Pour commencer, prenez le transwell fixe avec des cultures RPE chargées de lipofuscine. Après avoir lavé les cultures avec PBS cinq fois, laissez une petite quantité de PBS dans la chambre apicale. Placez le transwell à l’envers sous un microscope à dissection.
À l’aide d’une lame de rasoir, couper la membrane semi-poreuse du transpuits en appliquant la force de coupe à la jonction de la membrane et du transpuits. Une fois la membrane transwell coupée, placez-la sur une lame de microscope à l’aide d’une pince. Essuyez l’excès de PBS avec un nettoyage de tâche tout en évitant de toucher les cellules.

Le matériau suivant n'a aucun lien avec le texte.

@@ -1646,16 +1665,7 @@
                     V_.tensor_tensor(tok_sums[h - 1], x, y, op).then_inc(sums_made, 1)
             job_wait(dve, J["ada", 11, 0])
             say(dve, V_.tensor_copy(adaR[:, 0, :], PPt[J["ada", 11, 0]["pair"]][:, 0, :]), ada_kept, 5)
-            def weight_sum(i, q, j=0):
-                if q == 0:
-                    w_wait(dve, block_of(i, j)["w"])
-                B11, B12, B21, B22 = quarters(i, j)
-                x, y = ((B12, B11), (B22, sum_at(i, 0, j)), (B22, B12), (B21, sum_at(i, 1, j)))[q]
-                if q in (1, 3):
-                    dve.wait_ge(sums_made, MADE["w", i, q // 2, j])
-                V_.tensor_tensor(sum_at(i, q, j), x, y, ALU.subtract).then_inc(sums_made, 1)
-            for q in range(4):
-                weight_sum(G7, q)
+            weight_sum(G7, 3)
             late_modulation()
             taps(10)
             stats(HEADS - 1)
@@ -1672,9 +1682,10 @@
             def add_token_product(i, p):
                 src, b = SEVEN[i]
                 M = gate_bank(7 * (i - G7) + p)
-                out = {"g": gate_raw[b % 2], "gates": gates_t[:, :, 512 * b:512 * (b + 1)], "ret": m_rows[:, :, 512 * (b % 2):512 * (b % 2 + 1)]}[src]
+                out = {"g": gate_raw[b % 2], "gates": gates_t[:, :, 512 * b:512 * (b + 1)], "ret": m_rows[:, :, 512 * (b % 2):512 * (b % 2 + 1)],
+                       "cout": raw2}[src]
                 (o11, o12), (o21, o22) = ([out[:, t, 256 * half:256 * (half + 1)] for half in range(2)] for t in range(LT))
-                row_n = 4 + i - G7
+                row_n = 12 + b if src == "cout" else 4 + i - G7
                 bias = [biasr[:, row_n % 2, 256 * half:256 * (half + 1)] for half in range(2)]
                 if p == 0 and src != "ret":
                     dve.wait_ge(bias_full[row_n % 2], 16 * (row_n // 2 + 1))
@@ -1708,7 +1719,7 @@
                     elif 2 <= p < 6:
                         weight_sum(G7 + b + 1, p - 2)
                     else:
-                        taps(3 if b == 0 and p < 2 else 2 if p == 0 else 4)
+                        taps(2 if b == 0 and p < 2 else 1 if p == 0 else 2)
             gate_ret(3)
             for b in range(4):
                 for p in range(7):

Ajouter le support de montage suivi d’un bordereau de couvercle. Assurez-vous de garder une trace de quel côté du transwell est du côté droit. Ensuite, détectez l’antigène d’intérêt à l’aide d’un fluorophore, avec une excitation maximale d’environ 488 nanomètres et une détection d’émission de 500 à 530 nanomètres.
Configurez un canal séparé pour la détection par autofluorescence, avec une excitation de 405 nanomètres et une émission de 585 à 635 nanomètres. Les granules autofluorescents induits par OxOS ont montré plus d’accumulation après 20 tétées par rapport à cinq tétées. L’imagerie ratiométrique a permis de déchiffrer l’autofluorescence UAM de LC3 marqué avec Alexa 488.
Le canal rouge ne contient que du matériel d’autofluorescence non digestible et a aidé à séparer le signal LC3 du canal vert.